[Extracted information — start]
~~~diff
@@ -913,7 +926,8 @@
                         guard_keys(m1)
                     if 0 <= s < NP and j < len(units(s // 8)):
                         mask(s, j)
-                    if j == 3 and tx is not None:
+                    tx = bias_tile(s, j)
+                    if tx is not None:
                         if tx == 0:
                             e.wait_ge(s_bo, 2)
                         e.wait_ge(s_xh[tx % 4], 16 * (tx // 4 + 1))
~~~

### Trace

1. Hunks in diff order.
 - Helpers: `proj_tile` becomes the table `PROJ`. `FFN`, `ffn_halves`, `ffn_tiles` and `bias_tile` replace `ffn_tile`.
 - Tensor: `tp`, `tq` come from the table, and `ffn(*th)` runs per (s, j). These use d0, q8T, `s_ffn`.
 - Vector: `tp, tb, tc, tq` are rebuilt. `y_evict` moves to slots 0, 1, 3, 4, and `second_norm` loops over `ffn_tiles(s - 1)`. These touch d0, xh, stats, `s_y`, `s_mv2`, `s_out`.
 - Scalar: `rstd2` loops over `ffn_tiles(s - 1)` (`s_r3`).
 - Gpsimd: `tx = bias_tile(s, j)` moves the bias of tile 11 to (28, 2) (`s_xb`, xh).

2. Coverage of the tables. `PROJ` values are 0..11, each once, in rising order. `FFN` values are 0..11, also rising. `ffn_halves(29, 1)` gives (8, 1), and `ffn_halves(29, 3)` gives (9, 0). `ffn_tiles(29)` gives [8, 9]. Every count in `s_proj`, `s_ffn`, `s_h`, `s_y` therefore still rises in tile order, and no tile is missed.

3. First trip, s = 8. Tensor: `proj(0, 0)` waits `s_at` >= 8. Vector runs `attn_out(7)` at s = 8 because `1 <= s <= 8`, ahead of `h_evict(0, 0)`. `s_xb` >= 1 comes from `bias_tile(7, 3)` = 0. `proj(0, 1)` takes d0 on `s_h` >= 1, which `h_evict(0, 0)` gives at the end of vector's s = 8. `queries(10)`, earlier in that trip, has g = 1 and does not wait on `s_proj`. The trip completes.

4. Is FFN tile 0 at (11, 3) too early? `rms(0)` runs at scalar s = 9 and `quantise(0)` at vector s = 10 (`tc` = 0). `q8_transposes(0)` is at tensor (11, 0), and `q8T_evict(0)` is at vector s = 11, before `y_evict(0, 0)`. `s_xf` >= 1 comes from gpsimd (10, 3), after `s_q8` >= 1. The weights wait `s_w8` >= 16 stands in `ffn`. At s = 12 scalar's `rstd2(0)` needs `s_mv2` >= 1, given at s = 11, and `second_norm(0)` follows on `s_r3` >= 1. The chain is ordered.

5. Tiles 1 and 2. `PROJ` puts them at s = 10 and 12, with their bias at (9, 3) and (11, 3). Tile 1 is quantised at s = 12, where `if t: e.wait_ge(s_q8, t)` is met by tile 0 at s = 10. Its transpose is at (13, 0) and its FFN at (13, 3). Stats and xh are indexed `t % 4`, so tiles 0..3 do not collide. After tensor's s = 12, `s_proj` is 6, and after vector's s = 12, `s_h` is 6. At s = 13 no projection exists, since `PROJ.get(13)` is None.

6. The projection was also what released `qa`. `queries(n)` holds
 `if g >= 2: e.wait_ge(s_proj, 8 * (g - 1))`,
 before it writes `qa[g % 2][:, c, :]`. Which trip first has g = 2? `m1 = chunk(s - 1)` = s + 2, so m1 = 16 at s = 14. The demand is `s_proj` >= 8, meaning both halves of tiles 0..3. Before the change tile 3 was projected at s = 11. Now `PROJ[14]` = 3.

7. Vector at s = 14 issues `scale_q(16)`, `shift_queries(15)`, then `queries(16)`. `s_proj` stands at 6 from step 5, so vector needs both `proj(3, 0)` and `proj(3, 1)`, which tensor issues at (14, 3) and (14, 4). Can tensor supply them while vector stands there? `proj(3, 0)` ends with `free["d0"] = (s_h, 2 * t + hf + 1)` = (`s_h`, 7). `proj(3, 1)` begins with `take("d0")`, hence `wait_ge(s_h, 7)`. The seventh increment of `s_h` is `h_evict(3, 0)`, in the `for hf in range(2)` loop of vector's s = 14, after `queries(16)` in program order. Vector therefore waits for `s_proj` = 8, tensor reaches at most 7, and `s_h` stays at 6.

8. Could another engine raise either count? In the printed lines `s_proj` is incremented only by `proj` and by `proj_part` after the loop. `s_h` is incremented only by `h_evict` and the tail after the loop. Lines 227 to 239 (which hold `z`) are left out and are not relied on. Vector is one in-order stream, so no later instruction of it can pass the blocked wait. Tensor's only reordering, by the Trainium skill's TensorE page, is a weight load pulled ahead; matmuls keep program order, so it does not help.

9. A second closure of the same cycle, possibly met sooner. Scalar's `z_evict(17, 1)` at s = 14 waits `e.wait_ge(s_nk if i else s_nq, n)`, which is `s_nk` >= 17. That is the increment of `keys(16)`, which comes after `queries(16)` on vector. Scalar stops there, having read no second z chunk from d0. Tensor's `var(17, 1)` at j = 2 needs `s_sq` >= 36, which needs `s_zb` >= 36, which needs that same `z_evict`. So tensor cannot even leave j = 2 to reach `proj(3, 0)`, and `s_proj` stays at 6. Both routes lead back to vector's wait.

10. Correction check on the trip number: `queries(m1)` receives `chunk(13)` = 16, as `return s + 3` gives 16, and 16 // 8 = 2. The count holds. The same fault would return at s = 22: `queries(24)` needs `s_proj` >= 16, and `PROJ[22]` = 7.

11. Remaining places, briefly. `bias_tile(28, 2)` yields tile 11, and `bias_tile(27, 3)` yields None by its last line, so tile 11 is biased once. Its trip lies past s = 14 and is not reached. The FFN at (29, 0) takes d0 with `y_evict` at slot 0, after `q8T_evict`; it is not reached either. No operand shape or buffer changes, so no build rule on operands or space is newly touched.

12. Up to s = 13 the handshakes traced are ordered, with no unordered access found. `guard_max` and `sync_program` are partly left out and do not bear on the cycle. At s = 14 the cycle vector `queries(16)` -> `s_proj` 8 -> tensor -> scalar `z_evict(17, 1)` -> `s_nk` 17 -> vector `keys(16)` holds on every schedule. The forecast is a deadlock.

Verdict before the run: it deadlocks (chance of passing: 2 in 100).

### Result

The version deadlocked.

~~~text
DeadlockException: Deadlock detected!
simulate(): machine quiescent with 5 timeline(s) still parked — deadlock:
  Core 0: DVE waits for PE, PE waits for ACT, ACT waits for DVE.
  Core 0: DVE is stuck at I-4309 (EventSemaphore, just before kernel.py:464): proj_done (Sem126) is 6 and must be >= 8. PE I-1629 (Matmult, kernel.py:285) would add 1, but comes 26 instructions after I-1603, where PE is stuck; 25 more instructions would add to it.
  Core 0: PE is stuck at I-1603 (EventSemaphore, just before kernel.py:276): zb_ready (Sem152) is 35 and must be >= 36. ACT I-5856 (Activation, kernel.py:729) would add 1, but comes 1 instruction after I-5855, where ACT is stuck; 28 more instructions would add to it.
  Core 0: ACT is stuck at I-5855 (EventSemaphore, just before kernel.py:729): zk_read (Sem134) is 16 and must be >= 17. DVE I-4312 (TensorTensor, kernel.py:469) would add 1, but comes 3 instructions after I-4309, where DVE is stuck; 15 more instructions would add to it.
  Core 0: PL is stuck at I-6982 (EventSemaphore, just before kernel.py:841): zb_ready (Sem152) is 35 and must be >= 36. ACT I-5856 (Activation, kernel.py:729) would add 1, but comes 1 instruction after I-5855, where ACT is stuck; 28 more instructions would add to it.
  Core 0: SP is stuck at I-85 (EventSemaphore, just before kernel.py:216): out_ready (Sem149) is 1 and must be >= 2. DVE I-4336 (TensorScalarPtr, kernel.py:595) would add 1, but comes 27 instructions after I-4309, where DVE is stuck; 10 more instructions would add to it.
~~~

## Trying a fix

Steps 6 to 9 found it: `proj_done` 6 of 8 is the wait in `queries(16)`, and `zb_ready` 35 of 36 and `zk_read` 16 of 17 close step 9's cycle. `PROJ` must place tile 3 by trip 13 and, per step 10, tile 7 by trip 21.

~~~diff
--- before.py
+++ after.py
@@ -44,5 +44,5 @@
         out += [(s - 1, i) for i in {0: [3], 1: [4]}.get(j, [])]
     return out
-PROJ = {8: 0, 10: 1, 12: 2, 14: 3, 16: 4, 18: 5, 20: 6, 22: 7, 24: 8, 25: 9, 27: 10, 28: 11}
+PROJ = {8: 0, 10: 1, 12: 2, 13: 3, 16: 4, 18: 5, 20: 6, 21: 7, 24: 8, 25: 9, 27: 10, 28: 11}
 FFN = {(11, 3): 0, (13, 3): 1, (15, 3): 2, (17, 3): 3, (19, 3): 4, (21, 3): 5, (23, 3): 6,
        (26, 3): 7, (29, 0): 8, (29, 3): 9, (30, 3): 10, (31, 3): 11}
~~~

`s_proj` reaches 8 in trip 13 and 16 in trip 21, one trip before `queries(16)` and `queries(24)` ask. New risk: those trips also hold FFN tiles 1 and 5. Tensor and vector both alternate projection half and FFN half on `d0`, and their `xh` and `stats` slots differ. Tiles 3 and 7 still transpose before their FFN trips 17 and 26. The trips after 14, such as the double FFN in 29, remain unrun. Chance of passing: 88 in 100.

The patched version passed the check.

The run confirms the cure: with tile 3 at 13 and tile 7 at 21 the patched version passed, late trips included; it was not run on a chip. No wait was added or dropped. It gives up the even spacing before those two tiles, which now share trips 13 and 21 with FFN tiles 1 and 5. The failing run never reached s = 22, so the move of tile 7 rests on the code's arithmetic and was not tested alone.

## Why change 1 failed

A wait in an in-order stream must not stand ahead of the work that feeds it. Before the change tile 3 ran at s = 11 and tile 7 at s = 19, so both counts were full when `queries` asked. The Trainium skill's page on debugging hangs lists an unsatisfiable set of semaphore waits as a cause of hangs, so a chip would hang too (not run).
[Extracted information — finish]
▶ _What the exercise asks_: Write out only the lines that run from the line containing "Core 0: DVE is" through the line containing "Core 0: ACT", both included, exactly as they appear above.

▶ _Exercise result_:
  Core 0: DVE is stuck at I-4309 (EventSemaphore, just before kernel.py:464): proj_done (Sem126) is 6 and must be >= 8. PE I-1629 (Matmult, kernel.py:285) would add 1, but comes 26 instructions after I-1603, where PE is stuck; 25 more instructions would add to it.
  Core 0: PE is stuck at I-1603 (EventSemaphore, just before kernel.py:276): zb_ready (Sem152) is 35 and must be >= 36. ACT I-5856 (Activation, kernel.py:729) would add 1, but comes 1 instruction after I-5855, where ACT is stuck; 28 more instructions would add to it.
  Core 0: ACT is stuck at I-5855 (EventSemaphore, just before kernel.py:729): zk_read (Sem134) is 16 and must be >= 17. DVE I-4312 (TensorTensor, kernel.py:469) would add 1, but comes 3 instructions after I-4309, where DVE is stuck; 15 more instructions would add to it.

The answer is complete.